St. Anthony Monastery

We had arrived at St. Anthony’s Monastery in the desert, the oldest Monastery in the world, having driven through rough country, the usual hot breezy desert colored like coffee with too much milk and seeing nothing living until we crossed through the gate into the monastery grounds. The buildings resembled what one sees in New Mexico. Tall thick walls and few windows to let the light in. Like every adventure in Egypt, it took about 3 hours to reach these very distant retreats,with regular security check-points, until we arrived first at St. Anthony’s then aiming toward the Red Sea, another hour to the Monastery founded by St. Paul (not Paul of Taurus but the Hermit Paul) before returning along the coast back to Cairo. The monastery of St. Paul was larger, more tourist buses, but not as accessible. The monk who gave us the tour only hit the high spots, like the water source, the grinding house where bread was made, which most monks lived on in the early days. Very little grows in this distant soil-less place.

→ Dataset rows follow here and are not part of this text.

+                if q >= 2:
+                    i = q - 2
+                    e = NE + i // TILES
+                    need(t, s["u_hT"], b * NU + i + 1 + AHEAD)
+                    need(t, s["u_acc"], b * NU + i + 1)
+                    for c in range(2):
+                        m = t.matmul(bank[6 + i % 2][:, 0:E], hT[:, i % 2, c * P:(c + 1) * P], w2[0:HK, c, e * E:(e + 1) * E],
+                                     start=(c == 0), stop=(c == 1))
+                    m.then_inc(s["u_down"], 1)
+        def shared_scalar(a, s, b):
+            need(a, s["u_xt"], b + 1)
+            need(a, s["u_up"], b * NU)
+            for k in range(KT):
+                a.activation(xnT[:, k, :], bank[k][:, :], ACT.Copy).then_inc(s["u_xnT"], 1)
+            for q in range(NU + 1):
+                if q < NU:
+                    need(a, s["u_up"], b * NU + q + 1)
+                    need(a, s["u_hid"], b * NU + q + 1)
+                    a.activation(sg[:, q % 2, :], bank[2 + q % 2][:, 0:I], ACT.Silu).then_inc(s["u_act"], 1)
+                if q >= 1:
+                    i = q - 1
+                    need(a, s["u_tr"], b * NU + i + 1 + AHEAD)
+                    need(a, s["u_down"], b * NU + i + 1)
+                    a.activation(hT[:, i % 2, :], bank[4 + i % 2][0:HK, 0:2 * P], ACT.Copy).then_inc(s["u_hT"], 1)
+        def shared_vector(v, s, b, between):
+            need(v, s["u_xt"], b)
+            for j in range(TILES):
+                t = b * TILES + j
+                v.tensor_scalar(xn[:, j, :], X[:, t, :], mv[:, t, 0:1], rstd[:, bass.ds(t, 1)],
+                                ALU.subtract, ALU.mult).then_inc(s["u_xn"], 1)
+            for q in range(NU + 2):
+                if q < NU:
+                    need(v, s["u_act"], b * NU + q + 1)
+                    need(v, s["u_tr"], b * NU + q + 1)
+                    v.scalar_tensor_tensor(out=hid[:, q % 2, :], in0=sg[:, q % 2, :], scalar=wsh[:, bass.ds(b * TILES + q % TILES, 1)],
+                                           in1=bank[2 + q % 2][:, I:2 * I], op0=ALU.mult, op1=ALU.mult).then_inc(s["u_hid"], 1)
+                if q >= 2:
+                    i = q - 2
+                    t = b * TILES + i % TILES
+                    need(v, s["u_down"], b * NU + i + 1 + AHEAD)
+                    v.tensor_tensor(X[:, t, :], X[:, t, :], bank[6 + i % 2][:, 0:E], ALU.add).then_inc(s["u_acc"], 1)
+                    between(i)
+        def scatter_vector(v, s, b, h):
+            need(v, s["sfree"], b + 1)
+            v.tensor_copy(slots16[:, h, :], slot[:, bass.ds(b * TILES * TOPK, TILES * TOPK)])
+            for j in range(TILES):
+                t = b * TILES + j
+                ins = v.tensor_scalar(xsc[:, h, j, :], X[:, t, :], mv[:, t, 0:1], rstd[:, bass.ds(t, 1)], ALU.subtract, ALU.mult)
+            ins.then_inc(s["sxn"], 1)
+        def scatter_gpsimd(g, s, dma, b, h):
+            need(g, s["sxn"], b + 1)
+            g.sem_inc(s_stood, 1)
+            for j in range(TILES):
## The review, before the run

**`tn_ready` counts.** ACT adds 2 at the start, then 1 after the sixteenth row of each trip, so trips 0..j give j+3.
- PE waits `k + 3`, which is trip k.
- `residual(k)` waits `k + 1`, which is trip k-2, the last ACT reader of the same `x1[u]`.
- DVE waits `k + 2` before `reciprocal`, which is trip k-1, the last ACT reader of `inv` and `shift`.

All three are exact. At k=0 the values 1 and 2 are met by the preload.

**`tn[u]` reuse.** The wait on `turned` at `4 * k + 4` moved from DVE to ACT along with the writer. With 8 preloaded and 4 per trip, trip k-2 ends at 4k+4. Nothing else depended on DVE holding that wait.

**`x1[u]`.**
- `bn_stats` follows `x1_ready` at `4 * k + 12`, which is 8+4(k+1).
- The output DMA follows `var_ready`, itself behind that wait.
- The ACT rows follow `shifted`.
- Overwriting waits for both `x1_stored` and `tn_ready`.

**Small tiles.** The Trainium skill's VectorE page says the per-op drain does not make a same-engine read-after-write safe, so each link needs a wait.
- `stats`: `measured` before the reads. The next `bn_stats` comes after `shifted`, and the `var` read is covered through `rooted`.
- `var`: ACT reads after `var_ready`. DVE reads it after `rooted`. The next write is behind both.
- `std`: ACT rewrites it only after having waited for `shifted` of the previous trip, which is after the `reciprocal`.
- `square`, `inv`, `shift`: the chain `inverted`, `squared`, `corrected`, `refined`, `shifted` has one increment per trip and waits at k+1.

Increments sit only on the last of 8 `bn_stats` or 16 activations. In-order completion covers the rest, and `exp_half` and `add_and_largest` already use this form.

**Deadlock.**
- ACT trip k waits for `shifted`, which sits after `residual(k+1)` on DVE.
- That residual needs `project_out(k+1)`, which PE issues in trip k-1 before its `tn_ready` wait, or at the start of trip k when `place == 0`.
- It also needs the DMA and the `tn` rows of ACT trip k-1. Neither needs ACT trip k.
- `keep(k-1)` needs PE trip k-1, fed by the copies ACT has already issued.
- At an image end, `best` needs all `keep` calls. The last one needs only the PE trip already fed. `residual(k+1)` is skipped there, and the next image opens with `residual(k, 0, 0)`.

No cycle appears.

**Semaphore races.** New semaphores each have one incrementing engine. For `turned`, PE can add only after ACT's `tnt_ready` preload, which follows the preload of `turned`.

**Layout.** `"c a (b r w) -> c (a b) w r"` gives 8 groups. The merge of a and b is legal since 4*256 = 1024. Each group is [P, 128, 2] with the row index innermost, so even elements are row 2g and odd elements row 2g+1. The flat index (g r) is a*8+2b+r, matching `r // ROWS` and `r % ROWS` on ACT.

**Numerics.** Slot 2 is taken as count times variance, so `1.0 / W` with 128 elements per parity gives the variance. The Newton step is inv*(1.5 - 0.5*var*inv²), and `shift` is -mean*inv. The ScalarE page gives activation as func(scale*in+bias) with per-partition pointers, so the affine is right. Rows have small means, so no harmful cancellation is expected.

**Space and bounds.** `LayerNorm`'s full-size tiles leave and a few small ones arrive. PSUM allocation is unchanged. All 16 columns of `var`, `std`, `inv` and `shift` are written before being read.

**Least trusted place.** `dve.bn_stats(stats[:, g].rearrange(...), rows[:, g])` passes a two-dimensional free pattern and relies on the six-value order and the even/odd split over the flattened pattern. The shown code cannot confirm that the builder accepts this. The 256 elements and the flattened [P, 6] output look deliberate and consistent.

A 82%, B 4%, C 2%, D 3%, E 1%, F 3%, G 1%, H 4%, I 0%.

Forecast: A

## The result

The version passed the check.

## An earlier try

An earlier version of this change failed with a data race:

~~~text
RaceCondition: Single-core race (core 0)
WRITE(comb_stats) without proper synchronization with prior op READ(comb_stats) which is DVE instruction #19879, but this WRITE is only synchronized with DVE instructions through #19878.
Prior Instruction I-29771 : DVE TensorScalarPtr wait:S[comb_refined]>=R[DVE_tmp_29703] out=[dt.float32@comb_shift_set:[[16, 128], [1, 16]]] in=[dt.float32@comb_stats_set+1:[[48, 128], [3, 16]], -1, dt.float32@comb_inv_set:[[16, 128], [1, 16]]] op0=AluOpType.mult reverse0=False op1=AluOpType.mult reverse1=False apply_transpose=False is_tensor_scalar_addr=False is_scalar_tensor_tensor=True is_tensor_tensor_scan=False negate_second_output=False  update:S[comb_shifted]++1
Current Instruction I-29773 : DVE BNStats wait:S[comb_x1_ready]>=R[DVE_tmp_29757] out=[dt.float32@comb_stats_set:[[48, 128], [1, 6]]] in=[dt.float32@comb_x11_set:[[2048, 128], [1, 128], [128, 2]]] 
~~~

Cell Tower Looking Like Palm Tree

Cell Tower Looking Like Palm Tree

St. Anthony, considered the father of monasticism, was born 251 AD, to rich parents who loved the church and supported the poor. His parents died young and he was left to administer land holdings of the family and to care for his sister. Once he entered the church as a deacon was reading Matthew 19:21 – “If you want to be perfect, go sell what you have and give to the poor and you will have treasure in heaven, and come follow me.” He immediately relinquished his inheritance and family ties and took on strict ascetic habits and a life of prayer constantly combating a stubborn Satan and to combat the demon of boredom and inertia that attacked him at noon.He even spent 20 years in a burial vault with only a single friend bringing him bits of bread now and then. To get away from the fame that was stirring, he went far away to the inner desert near a spring of water and a few date palm trees where the monastery is today and it is worth a visit. Continuing to deal with all the above, he lived in good health on bread and water and probably dates until he reached 105 years. Only two of his disciple monks know where he is buried. In the very large monastery are rooms for the monks and also for pilgrims as well as bus loads of visitors, mostly Egyptians.

Coptic Blessing by a Monk

Coptic Blessing by a Monk

The monks act as guides and we were given a blessing with George, a very gentle and patient young man with the black beard the monks sport, who spoke English and had the keys to get us in to most places others aren’t allowed. The chapels ceilings and walls are covered with treasured frescoes and one special one we were able to visit and George asked if I wanted to pray at the Coptic Door on the other side of which their Eucharist is celebrated. Normally, it is not opened for visitor or congregant or to see the other side, except during the mass, so I felt humbled and really didn’t want to invade with my eyes the other side if it was a violation of anything, but he encouraged me to do so, and left me for a few minutes to pray for my own. He gave me a wooden cross (I’d call it a walking cross) because Coptic monks and priests carry these style crosses with them to bless the faithful or unfaithful with a touch. In return, I gave him the creative and special prayer beads made by our Suzanne Hensley.

The Coptic Door

The Coptic Door

St. Paul and St. Anthony

St. Paul and St. Anthony

There are all sorts of Coptic relics in this small place.

There are all sorts of Coptic relics in this small place.